Hepatitis C virus (HCV), the most common chronic viral infection in North America, affects an estimated 2.7 million individuals in the US (1). Hepatitis C is more common in certain populations, including injection drug users, prison inmates, the homeless, dialysis patients, and those seeking care in Veterans Affairs medical centers (2)(3)(4)(5). Hepatitis C is the leading cause for end-stage liver complications, including hepatocellular carcinoma and need for liver transplantation; the frequency of these is expected to increase two- to threefold by 2030 (6). Antibodies to HCV (anti-HCV) can indicate one of three possible conditions: current active infection with HCV, past infection with HCV, or a false-positive reaction (7). Although tests are usually interpreted as positive or negative, samples with low-positive anti-HCV results are usually falsely positive, whereas >90% of samples that are high-positive are from patients who test positive for HCV RNA (8)(9).
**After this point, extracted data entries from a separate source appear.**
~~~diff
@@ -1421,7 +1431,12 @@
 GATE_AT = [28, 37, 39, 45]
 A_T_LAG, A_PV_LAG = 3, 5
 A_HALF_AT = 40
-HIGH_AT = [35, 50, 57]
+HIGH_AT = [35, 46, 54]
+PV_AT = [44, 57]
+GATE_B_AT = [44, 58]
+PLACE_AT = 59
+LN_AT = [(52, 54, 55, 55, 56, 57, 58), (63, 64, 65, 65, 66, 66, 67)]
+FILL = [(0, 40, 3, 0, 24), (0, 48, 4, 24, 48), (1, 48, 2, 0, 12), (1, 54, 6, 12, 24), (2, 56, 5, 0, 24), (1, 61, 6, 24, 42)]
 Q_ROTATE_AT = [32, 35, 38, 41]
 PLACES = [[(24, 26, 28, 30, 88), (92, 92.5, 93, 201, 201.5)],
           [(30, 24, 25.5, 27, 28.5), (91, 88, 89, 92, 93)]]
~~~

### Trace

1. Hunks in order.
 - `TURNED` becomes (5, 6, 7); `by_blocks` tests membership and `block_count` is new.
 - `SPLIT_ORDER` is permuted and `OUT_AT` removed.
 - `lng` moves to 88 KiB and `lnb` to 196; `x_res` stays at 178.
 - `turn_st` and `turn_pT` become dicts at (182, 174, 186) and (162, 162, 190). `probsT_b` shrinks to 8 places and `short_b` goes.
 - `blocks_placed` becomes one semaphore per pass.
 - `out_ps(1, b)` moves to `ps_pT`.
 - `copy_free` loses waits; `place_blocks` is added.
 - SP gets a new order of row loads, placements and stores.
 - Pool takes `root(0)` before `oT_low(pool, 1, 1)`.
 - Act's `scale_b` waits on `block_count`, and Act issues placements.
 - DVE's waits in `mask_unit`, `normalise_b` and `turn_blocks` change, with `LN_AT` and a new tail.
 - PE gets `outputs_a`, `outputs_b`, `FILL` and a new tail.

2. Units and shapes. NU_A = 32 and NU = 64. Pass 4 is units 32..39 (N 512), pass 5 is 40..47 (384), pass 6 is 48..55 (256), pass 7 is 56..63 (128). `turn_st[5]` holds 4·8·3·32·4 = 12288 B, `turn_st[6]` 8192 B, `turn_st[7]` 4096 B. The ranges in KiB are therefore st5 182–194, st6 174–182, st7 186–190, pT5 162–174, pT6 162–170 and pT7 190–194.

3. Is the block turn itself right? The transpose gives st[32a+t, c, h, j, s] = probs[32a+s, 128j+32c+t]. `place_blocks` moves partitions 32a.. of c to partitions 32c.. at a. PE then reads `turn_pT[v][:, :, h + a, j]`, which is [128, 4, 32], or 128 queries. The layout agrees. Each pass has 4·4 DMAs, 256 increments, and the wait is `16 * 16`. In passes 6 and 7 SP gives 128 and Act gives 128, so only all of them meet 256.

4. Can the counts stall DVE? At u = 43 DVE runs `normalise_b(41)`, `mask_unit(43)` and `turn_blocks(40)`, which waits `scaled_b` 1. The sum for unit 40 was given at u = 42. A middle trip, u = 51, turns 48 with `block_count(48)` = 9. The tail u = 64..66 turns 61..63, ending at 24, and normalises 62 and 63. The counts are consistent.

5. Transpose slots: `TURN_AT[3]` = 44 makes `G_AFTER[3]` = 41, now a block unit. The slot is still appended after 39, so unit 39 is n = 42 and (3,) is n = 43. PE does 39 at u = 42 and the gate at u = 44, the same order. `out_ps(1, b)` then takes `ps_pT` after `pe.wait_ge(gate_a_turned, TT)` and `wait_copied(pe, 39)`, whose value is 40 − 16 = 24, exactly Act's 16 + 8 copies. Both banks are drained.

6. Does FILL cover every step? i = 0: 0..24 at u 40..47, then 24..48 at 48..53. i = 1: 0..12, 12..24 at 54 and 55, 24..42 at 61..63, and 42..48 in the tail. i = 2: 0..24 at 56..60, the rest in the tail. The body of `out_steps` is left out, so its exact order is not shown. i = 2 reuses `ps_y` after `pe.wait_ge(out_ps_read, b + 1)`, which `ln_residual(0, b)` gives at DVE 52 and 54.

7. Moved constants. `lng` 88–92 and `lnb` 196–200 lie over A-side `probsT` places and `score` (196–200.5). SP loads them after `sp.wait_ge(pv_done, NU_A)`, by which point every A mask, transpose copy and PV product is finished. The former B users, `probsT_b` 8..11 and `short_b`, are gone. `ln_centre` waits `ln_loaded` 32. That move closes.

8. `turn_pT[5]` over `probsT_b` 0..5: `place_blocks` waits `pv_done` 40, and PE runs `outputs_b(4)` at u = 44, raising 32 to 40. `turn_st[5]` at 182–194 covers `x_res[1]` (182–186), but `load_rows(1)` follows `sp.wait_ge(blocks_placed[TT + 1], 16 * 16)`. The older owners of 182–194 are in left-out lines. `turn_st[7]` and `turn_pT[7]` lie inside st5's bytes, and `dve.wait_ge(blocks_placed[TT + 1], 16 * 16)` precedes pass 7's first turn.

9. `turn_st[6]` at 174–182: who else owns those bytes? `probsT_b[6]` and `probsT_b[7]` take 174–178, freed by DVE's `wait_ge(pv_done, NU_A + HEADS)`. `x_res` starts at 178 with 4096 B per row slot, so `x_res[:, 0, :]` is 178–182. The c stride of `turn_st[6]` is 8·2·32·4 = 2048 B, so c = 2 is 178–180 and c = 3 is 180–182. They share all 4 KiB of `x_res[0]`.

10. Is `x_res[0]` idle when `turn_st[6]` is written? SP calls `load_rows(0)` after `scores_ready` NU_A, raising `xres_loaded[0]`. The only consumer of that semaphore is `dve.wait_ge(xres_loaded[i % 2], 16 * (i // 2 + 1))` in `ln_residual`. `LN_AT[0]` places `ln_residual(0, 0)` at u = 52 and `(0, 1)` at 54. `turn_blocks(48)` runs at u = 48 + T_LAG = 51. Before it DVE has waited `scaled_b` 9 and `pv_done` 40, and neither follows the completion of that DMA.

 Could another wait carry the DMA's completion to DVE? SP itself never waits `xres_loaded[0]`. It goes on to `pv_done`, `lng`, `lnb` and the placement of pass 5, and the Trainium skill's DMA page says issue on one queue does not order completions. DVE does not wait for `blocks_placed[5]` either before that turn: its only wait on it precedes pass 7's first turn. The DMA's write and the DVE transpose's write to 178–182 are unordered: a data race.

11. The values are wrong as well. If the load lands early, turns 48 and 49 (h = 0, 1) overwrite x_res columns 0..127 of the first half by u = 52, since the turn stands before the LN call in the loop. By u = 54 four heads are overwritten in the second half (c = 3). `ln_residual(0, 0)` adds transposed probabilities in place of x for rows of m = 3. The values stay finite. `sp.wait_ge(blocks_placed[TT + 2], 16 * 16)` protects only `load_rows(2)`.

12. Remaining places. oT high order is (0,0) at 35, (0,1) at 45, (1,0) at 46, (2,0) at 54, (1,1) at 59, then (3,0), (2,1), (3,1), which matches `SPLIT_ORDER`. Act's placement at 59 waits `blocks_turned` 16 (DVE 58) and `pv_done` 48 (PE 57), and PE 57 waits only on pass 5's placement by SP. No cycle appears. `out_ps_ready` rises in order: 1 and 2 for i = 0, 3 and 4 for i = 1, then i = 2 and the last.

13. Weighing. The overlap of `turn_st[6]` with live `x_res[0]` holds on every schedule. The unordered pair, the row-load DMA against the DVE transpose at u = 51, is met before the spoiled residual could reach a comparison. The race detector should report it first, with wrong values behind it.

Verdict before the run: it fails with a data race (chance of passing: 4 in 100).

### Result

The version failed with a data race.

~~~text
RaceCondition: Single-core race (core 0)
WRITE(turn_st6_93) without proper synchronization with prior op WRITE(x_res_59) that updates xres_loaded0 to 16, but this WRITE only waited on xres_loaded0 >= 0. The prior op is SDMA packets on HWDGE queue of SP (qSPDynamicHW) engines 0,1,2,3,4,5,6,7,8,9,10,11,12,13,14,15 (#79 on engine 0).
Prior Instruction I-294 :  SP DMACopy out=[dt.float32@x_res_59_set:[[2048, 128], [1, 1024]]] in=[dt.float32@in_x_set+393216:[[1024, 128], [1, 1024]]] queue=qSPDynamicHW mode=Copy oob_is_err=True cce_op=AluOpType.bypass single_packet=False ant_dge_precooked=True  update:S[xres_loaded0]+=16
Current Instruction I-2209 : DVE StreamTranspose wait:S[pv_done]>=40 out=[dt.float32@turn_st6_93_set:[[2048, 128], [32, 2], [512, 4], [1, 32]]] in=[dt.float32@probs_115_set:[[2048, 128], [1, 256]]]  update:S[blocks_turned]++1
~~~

Recently, the CDC revised guidelines for laboratories, recommending confirmatory testing for samples with low signal-to-cutoff (S/C) ratios (10). When enzyme immunoassays (EIAs) are used, they suggested a S/C ratio <3.8 to identify low-positive samples; when chemiluminescence assays (CAs) are used, a S/C ratio <8.0 was recommended (10). No data exist on the reproducibility of S/C ratios between lots. Because calibration of both EIA and CA methods involves a single point (the cutoff value), S/C ratios may vary significantly between lots. I retrospectively reviewed data for S/C ratios and confirmatory test results by lot of reagent for both EIAs and CAs. The Pathology and Laboratory Medicine Service maintains a blinded database of all patients with positive anti-HCV results; details of the screening program and the assays used have been reported previously (8)(9). A total of 13 714 individuals were tested over a 13-month period by a …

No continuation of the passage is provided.